Chiron approached and asked, “Are you all right, friend?” As strange as the centaur appeared, Portage took note of the kindness in his eyes. “I hope my students didn’t frighten you too much.”
“You said you could help me?” asked Portage. “Have you seen my illness before?” Hope and fear welled up inside him, stuck in his throat like bile.
“I have something from a son of Apollo that might help you.”
“Son of Apollo?” gasped Portage. “Is that some sort of doctor?”
Chiron stopped, surprised. “Well, Apollo is a healing god, but I meant a literal son of Apollo. I have some healing-”
Portage knew in an infinite universe there were infinite possibilities, so what better time to accept the impossible than now? He would die soon, and that was a more pleasant prospect than the other that his mind refused to recognize. The dead couldn’t rise, but if he was wrong…
He had nothing to lose.
“I’m willing to try anything at this point,” Portage said. “But we need to hurry, before I… disappear.” Just a few more minutes…
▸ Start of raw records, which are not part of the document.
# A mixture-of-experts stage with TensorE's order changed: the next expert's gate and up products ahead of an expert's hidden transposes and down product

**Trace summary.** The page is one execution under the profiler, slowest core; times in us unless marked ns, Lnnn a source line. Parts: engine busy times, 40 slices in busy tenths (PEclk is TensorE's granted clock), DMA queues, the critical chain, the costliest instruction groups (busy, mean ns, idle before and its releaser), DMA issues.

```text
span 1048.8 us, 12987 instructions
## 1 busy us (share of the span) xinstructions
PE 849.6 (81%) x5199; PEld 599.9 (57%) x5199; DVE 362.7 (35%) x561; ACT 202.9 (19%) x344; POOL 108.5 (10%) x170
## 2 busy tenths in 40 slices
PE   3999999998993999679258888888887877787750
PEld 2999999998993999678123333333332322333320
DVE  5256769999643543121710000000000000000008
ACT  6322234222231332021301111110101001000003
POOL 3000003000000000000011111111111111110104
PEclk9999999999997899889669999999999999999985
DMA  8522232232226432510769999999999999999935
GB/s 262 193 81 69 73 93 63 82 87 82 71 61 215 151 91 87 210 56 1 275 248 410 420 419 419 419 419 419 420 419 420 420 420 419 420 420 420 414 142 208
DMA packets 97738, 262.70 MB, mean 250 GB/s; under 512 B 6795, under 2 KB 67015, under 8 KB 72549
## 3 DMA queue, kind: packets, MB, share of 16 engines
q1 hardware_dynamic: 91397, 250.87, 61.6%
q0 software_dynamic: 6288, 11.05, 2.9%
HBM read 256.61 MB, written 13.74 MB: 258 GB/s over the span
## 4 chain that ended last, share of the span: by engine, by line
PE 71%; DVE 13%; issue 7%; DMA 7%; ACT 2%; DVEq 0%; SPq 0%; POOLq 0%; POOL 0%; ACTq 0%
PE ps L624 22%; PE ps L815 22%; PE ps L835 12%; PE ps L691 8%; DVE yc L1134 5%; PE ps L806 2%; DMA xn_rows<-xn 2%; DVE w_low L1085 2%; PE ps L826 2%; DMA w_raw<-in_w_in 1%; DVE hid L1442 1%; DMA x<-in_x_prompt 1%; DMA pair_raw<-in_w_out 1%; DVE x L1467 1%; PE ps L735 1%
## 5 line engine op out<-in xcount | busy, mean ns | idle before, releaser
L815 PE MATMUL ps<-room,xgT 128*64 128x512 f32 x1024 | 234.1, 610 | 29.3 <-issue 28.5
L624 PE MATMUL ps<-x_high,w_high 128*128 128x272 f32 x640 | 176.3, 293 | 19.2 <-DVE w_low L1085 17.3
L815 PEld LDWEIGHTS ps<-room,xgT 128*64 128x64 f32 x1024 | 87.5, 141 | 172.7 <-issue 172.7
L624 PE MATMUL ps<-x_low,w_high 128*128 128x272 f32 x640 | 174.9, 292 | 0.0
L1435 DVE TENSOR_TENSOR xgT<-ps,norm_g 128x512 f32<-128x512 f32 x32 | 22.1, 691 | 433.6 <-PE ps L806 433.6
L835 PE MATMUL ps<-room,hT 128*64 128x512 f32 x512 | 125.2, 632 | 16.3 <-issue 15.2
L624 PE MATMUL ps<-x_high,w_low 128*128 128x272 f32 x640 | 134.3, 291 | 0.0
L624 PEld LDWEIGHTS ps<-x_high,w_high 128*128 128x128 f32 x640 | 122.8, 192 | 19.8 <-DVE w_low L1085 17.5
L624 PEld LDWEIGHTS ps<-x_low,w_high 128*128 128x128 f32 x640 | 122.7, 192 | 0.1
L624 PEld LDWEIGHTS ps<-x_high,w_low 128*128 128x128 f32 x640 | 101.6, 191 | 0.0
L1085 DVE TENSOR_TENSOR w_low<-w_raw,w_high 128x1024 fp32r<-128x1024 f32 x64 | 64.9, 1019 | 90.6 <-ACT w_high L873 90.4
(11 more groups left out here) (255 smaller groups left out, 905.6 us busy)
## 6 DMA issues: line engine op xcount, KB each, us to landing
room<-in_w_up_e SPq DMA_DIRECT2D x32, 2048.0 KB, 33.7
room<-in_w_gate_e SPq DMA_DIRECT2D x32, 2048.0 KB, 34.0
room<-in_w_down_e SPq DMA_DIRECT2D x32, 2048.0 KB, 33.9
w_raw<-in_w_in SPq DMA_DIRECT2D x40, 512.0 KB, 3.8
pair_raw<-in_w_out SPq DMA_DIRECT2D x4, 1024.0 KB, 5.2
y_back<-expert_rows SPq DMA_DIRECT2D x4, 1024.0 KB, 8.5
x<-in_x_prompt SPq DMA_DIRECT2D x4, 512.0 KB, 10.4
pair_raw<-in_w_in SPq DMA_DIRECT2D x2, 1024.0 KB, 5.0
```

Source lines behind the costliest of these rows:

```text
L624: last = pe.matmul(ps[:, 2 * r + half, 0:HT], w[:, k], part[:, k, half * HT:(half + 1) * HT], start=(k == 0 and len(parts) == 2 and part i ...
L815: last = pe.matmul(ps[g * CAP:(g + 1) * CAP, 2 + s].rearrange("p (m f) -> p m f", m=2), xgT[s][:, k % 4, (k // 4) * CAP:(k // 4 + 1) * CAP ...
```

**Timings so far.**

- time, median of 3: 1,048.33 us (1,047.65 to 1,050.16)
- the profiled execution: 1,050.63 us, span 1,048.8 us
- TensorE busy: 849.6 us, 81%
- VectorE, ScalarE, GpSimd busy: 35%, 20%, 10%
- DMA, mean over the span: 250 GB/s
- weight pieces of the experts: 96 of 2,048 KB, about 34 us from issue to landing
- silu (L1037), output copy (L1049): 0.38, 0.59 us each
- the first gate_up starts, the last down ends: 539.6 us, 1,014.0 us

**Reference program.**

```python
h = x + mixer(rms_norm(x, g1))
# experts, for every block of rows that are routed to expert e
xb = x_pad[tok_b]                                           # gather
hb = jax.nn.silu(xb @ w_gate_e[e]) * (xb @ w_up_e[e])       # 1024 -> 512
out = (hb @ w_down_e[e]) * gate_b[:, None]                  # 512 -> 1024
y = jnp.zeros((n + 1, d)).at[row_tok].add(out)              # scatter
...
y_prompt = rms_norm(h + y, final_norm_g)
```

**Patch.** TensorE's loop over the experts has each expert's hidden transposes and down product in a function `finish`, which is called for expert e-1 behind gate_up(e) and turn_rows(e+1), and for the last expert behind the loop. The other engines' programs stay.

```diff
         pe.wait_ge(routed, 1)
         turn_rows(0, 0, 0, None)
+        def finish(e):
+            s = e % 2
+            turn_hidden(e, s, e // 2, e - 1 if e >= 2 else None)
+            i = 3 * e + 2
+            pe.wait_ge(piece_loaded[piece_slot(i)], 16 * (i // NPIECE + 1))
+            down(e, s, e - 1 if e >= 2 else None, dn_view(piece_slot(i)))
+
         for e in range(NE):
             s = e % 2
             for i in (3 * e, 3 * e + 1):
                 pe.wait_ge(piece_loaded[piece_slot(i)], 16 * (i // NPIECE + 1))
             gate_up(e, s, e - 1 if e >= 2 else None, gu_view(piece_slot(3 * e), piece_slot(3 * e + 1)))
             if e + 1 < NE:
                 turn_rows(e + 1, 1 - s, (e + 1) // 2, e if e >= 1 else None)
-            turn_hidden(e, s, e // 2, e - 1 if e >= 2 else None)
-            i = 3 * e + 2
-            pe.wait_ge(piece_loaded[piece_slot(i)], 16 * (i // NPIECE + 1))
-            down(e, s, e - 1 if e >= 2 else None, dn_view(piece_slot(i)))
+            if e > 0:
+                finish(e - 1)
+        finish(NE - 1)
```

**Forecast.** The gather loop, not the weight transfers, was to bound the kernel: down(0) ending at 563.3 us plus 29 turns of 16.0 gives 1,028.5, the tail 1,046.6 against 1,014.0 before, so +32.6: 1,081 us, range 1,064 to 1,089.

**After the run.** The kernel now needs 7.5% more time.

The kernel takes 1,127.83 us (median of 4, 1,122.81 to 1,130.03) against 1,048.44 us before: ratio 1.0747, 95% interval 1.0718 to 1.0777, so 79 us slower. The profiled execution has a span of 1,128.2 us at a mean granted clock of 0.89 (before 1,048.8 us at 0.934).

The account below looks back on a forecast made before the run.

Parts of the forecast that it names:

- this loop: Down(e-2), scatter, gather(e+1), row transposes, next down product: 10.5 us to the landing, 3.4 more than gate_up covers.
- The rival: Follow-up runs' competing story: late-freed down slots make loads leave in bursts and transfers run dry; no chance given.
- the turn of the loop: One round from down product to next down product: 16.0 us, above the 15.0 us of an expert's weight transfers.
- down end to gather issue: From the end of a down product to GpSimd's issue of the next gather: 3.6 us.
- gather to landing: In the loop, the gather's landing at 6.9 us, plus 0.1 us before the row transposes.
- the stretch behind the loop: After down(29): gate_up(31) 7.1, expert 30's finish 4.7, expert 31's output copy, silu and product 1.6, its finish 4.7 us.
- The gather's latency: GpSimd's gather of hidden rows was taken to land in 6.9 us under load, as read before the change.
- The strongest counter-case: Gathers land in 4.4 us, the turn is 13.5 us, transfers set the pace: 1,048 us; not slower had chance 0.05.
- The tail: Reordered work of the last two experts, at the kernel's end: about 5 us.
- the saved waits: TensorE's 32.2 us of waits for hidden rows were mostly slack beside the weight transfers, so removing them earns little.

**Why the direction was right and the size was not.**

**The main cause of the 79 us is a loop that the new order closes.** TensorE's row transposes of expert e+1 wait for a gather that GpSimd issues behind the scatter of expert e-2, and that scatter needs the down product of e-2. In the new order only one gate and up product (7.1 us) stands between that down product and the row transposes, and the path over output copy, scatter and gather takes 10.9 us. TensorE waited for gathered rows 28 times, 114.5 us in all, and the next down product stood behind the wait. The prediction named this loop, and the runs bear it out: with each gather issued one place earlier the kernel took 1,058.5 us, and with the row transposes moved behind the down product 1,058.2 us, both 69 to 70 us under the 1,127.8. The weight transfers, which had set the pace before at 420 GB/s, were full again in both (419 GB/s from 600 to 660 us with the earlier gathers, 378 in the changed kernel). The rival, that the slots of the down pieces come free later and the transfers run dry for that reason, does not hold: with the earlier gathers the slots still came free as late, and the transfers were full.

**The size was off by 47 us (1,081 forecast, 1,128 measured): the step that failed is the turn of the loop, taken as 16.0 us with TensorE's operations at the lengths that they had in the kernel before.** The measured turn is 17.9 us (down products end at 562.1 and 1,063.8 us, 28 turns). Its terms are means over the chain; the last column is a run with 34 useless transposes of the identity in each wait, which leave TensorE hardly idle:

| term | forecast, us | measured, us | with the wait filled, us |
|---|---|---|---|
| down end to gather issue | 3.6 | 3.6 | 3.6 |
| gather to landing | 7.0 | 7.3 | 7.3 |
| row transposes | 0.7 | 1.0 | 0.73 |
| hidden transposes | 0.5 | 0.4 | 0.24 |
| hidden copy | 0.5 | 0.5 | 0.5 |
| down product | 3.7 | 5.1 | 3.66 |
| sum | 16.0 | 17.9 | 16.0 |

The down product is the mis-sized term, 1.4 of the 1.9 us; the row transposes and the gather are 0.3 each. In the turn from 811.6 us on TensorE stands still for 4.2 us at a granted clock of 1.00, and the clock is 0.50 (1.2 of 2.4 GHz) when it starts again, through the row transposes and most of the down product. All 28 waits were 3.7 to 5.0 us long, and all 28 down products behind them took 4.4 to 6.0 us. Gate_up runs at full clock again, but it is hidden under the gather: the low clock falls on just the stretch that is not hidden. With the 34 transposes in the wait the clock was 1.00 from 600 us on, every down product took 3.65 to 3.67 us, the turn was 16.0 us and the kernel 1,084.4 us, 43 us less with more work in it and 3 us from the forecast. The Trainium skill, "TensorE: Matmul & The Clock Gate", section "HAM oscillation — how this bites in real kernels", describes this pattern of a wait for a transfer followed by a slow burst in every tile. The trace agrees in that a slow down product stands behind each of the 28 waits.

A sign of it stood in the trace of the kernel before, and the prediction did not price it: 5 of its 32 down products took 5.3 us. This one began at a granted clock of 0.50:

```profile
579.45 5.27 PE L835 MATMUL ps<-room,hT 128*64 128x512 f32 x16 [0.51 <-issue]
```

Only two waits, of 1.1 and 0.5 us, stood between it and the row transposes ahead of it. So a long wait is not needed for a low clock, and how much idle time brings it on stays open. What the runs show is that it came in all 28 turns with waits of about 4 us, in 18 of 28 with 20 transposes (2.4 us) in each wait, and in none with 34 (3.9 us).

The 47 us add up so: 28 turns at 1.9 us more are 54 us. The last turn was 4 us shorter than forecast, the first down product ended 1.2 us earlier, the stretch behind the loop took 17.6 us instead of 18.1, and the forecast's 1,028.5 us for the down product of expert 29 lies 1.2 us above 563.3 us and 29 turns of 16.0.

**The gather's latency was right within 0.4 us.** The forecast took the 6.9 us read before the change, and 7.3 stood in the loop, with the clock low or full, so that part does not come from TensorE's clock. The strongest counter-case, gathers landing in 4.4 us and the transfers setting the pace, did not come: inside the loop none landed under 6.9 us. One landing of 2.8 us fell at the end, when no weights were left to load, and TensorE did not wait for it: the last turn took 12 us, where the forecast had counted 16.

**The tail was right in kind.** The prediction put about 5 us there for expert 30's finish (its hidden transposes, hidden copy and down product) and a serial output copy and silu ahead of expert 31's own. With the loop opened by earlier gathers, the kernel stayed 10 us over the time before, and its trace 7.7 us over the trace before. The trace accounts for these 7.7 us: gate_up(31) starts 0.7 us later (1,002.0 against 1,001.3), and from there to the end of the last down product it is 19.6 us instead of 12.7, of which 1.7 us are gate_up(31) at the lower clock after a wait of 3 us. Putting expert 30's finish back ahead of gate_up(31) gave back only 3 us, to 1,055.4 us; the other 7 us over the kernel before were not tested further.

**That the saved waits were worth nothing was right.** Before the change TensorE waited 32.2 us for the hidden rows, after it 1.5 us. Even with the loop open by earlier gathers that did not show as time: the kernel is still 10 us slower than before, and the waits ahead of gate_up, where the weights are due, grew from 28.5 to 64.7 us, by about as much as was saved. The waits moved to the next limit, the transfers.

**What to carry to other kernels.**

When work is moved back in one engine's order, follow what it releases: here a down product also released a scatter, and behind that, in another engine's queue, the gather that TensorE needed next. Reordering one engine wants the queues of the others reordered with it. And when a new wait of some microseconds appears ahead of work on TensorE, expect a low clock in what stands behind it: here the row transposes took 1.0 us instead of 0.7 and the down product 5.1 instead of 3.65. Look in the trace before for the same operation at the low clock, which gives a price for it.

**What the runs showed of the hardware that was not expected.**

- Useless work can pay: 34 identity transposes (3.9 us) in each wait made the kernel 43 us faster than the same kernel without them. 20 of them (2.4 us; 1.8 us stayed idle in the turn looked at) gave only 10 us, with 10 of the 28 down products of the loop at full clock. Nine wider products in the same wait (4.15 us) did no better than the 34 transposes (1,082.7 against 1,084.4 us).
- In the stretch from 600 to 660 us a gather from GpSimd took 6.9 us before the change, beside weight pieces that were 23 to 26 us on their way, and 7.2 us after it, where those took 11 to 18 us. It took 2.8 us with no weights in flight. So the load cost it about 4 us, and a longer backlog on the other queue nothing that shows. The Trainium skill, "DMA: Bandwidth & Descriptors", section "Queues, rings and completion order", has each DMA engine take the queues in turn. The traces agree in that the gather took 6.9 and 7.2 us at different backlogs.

Chiron’s youthful students murmured among themselves at this, but Chiron quieted them with a raised hand. “Stop. We will help this man the best we can. Take him to the cave.” To Portage, he said, “Sir, we’re almost there. Do you think you can make it?”
“Hurry,” croaked the scientist. His vision blurred. No, not yet!
“Put him on my back,” said Chiron, “quickly!”
The men flung Portage’s weak body over the centaur’s back, and Chiron raced the remaining distance to the cave. As soon as he was inside, he retrieved a dark red flask from a far shelf. Portage had flung himself off the centaur’s back and stood on unsteady legs.
“Drink this,” said Chiron, opening the bottle, “and all will be well.” He turned, handing the flask to his grateful patient.
Portage’s thin fingers pawed for the life-saving medicine, fumbled, and Chiron watched in horror as the flask burst upon the cave’s stone floor.
“It’s too… late,” said Portage. He took one final breath, and fell as reality tore around him.